Source : A voir - A lire.com - 28 octobre 2010
Chef d’oeuvre pour les uns, honteux chantage à l’émotion pour les autres, Le vieux fusil ne peut laisser indifférent par la puissance d’évocation de ses images. Le public, lui, en a fait un triomphe.
L’argument : 1944 à Montauban, le chirurgien Julien Dandieu (Philippe Noiret), décide de mettre sa femme Clara (Romy Schneider) et sa fille Florence à l’abri en attendant la fin de la guerre. Il les installe à la campagne, dans son château familial. Quelques jours plus tard, Julien décide de les rejoindre. Il découvre alors avec horreur que les SS sont déjà passés par là...
Notre avis : Librement inspiré du terrible drame d’Oradour-sur-Glane qui a vu une division SS éliminer la totalité des habitants du village lors d’une expédition punitive en 1944, Le vieux fusil (1975) est une oeuvre puissante qui a fait couler beaucoup d’encre et qui continue aujourd’hui à susciter des réactions extrêmes de la part des spectateurs. Certains dénoncent un chantage à l’émotion pratiqué par un cinéaste revanchard qui vise à mettre en exergue la loi du talion, tandis que d’autres y voient avant tout un film d’amour fou contrarié par la grande Histoire. Les deux camps mettent en avant des arguments qui tiennent la route et ne sont pas forcément contradictoires.

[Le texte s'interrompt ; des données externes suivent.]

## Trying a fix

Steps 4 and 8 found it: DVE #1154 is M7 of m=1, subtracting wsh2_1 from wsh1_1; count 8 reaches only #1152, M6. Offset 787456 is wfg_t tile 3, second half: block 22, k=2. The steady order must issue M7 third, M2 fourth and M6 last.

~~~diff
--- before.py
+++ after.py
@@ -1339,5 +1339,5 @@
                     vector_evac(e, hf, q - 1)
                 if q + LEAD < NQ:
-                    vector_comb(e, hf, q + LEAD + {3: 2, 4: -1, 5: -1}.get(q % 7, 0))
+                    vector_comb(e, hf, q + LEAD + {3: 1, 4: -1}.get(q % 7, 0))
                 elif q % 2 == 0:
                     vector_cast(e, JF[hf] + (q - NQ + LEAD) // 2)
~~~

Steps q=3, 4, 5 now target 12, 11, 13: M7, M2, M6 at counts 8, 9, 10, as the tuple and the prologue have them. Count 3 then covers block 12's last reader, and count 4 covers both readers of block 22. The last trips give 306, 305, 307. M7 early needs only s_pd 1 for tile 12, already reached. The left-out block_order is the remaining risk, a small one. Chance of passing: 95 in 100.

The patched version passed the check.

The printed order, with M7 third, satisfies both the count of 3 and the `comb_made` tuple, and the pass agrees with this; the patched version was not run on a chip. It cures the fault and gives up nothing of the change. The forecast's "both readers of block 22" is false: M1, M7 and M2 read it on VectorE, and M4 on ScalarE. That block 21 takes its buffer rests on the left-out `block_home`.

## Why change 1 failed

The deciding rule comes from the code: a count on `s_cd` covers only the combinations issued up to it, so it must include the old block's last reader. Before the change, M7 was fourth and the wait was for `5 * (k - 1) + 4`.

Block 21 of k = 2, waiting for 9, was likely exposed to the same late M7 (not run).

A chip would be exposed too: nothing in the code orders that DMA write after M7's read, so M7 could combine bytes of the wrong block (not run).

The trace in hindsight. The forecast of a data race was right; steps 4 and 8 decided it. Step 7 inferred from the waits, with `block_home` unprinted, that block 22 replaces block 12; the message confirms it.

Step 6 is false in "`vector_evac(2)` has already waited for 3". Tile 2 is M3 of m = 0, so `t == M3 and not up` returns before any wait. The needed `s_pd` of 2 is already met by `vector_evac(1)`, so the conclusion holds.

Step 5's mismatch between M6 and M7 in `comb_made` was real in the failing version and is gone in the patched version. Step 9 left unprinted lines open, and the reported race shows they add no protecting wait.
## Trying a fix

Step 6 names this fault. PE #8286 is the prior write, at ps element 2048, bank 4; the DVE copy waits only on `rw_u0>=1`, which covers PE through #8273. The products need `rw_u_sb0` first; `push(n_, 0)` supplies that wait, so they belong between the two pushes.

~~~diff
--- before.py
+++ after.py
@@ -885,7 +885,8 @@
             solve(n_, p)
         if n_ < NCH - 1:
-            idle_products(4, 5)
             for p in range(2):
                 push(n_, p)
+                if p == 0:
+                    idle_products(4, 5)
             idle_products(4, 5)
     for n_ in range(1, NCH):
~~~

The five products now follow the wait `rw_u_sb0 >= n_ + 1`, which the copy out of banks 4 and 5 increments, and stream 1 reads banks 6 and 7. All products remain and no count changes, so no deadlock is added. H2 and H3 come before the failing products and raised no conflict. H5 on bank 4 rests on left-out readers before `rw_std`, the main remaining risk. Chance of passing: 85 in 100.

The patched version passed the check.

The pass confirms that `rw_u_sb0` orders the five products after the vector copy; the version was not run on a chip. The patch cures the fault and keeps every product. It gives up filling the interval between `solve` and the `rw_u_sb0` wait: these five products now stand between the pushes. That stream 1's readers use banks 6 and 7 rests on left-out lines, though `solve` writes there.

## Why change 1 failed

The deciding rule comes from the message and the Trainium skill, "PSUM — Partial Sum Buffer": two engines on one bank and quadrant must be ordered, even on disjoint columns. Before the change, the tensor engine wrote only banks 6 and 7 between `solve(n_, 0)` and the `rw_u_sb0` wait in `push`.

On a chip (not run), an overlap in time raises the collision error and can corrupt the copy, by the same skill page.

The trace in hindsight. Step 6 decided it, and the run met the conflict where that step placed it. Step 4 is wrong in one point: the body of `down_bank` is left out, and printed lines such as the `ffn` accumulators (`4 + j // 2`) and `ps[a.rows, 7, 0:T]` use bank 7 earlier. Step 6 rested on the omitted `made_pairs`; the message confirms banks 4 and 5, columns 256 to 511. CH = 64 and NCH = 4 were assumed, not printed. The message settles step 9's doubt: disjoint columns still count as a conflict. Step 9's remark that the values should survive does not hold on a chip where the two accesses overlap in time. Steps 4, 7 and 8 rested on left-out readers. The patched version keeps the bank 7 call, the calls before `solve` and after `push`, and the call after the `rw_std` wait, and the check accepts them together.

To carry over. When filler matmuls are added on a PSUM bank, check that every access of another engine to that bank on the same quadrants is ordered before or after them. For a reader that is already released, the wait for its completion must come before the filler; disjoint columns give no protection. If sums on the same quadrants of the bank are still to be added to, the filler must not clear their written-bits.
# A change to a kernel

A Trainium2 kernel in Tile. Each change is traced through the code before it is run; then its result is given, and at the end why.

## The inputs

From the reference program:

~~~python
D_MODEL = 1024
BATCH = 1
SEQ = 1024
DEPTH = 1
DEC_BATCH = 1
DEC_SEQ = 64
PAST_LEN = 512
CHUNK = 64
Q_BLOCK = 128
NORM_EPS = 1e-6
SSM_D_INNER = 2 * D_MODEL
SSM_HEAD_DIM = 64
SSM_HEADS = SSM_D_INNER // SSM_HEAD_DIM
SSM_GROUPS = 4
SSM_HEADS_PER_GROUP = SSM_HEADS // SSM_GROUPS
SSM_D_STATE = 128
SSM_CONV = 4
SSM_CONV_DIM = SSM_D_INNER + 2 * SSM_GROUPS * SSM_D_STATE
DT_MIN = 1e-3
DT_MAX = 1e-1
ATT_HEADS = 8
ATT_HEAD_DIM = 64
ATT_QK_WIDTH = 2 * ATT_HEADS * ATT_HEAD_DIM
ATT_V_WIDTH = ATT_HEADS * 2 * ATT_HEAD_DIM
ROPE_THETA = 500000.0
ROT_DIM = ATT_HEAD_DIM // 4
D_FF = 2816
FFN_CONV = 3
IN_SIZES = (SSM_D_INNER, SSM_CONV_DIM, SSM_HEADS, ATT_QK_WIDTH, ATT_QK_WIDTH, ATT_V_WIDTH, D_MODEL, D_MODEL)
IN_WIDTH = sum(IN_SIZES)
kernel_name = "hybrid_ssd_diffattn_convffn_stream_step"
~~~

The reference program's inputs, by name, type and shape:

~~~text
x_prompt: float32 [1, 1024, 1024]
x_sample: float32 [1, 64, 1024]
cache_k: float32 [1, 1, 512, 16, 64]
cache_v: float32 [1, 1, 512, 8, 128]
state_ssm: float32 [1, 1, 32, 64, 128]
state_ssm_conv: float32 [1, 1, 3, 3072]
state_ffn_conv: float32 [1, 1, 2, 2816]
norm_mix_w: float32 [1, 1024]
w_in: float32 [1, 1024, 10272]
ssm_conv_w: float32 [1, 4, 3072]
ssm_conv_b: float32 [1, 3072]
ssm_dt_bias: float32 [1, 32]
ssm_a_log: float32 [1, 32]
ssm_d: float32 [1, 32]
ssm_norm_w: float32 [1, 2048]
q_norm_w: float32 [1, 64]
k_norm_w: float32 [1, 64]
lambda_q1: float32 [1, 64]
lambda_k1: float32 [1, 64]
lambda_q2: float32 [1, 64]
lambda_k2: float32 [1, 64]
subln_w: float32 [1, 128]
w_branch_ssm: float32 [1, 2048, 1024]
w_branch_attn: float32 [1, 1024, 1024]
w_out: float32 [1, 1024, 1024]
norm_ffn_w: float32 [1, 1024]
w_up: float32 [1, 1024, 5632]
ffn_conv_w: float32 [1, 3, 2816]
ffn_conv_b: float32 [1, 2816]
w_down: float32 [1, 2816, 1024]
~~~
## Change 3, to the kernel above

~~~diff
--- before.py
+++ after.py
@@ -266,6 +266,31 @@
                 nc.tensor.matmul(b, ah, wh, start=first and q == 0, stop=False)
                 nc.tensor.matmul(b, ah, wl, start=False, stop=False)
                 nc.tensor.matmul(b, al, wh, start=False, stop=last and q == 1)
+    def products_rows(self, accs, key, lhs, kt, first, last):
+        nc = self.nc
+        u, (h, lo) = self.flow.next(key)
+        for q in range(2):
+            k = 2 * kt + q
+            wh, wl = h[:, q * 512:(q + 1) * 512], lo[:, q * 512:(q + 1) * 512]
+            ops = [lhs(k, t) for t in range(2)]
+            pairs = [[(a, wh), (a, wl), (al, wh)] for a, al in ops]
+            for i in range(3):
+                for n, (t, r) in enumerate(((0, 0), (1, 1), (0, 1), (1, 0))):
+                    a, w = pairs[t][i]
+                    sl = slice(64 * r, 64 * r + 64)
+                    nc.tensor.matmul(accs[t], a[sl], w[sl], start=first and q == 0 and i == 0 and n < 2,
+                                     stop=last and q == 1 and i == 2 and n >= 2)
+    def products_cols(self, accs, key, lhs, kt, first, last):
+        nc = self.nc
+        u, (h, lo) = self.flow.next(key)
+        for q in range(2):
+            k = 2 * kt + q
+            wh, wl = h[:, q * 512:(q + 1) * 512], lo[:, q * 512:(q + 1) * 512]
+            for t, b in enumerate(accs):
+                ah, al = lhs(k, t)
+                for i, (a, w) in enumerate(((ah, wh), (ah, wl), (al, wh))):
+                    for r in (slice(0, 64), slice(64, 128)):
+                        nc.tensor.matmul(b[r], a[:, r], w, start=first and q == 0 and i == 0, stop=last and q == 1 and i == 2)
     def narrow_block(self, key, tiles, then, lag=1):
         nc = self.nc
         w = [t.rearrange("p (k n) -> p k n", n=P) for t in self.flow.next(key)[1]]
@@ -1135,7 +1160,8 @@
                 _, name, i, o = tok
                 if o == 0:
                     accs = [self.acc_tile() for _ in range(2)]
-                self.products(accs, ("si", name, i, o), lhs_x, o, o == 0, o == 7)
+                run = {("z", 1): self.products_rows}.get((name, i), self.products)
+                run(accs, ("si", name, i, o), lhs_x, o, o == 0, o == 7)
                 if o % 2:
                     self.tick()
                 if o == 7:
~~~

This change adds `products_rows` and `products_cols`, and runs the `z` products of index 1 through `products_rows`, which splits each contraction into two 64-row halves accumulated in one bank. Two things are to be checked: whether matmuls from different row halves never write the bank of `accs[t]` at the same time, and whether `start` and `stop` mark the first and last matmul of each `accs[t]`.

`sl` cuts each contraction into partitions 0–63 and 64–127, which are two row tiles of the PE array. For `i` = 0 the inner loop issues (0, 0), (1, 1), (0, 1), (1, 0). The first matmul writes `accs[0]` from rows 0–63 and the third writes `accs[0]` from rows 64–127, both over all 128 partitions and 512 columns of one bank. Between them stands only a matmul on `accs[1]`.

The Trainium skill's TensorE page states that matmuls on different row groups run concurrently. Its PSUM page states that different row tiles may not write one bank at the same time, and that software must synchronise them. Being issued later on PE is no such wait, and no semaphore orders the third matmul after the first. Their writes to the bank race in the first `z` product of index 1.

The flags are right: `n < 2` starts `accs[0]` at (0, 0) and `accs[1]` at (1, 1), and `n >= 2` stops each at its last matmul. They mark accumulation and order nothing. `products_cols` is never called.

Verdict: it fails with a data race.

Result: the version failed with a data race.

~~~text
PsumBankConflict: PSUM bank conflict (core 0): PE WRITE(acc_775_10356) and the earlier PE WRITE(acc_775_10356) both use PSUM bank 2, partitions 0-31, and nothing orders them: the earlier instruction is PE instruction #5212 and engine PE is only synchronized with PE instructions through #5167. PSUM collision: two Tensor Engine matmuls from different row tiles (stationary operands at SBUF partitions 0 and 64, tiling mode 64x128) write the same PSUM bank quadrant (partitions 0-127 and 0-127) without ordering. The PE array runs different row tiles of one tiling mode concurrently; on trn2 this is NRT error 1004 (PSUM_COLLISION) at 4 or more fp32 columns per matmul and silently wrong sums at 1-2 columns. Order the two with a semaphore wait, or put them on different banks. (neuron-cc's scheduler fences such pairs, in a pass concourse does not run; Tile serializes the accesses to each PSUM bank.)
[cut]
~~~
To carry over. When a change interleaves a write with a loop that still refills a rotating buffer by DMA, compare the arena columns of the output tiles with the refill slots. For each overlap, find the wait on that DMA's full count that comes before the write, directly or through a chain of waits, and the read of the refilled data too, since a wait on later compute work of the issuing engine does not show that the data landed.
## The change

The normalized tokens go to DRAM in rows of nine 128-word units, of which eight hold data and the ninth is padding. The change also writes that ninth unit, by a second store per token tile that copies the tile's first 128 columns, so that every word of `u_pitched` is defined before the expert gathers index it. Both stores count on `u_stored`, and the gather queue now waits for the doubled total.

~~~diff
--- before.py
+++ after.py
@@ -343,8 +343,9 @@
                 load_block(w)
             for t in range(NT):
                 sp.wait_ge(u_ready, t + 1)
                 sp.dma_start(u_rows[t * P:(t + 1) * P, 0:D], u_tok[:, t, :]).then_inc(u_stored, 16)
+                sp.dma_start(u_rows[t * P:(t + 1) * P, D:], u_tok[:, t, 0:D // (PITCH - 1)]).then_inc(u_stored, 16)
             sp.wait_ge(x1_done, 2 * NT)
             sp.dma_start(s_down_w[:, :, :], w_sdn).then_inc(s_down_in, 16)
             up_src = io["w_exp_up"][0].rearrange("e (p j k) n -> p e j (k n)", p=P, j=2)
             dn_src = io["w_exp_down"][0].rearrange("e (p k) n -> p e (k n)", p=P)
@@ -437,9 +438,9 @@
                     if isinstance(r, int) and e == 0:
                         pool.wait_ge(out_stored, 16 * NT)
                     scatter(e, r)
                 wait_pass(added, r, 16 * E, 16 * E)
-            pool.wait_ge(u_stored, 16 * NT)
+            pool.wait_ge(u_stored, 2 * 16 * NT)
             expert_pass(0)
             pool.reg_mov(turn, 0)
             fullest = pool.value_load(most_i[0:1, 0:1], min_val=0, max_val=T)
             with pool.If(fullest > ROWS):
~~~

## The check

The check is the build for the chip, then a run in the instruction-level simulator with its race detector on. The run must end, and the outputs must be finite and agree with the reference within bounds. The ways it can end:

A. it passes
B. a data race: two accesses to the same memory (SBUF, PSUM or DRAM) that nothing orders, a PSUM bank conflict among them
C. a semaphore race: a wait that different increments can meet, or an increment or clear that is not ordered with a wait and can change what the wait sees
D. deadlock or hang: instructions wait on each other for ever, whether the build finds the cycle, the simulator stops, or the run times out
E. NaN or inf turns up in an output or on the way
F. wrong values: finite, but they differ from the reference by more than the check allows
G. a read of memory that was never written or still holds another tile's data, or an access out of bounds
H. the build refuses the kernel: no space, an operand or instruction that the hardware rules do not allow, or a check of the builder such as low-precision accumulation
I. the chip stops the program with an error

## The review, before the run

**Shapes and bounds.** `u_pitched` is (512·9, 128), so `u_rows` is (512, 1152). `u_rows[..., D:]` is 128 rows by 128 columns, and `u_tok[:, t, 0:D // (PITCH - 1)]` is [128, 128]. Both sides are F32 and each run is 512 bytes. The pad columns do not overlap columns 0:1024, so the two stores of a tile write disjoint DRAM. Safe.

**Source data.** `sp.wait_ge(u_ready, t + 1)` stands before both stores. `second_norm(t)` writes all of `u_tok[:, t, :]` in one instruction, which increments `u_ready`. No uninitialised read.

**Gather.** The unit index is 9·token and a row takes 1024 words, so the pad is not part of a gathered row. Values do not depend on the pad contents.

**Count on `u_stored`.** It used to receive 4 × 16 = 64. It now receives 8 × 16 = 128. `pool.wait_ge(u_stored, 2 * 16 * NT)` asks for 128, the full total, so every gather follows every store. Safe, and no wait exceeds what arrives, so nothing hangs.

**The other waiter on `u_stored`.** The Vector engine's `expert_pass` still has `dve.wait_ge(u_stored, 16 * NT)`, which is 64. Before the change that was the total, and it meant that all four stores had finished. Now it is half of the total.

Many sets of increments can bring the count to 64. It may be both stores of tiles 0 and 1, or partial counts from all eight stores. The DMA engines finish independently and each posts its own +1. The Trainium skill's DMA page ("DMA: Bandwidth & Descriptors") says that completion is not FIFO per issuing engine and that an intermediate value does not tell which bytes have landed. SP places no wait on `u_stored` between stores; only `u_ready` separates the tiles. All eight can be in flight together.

La grande originalité du "Vieux fusil" est d’avoir dynamité de l’intérieur un film français classique en proposant au public une expérience d’une rare violence psychologique. Malgré un casting trois étoiles constitué d’acteurs reconnus (Philippe Noiret et Romy Schneider, tout de même), Robert Enrico signe une oeuvre radicale qui emprunte beaucoup de ses effets au cinéma d’exploitation. Au lieu de suggérer l’horreur de la situation (un village entier massacré par des SS, et le meurtre atroce de la petite famille d’un notable qui cherche alors à se venger), Robert Enrico opte pour une totale exposition de la violence, au risque de déplaire aux tenants du bon goût. Sa vision de la guerre est donc sale, désespérée et terriblement crue. Il n’épargne rien au spectateur, entre scènes de viol collectif, massacre d’un village entier, meurtres d’enfants et de femmes au lance-flamme. Autant dire que le résultat final s’avère difficilement supportable, d’autant qu’il est souligné par une musique angoissante (et géniale) de François de Roubaix.
Symptomatique d’un certain cinéma jusqu’au-boutiste des années 70, "Le vieux fusil" met terriblement mal à l’aise et interroge la capacité du spectateur à supporter l’horreur à l’état pur. En cela, la seconde partie du métrage (la croisade vengeresse du notable fou de douleur) fait clairement appel aux sentiments les plus nauséabonds de l’être humain. Toutefois, il est bon de rappeler à ceux qui accusent le film d’être une apologie du fascisme que le personnage principal agit clairement sous le coup de la douleur et même, comme le révèle le bouleversant plan séquence final, de la folie pure et simple. A la manière du Sam Peckinpah des Chiens de paille, Robert Enrico a signé une oeuvre ambigüe sur la violence, entre fascination et dégoût. En tout cas, le public français de l’époque a répondu présent puisque le long-métrage a attiré 3 347 400 spectateurs dans son château des horreurs. Le film a ensuite obtenu 3 César mérités dont celui du meilleur film, du meilleur acteur pour Philippe Noiret et de la meilleure musique. Dix ans plus tard, le film d’Enrico a même reçu le César des Césars lors d’un vote spécial. Une popularité jamais démentie pour un film toujours conspué par une grande partie de la critique. Et pourtant, rares sont les films français à posséder une telle force d’évocation à propos d’un conflit aussi barbare.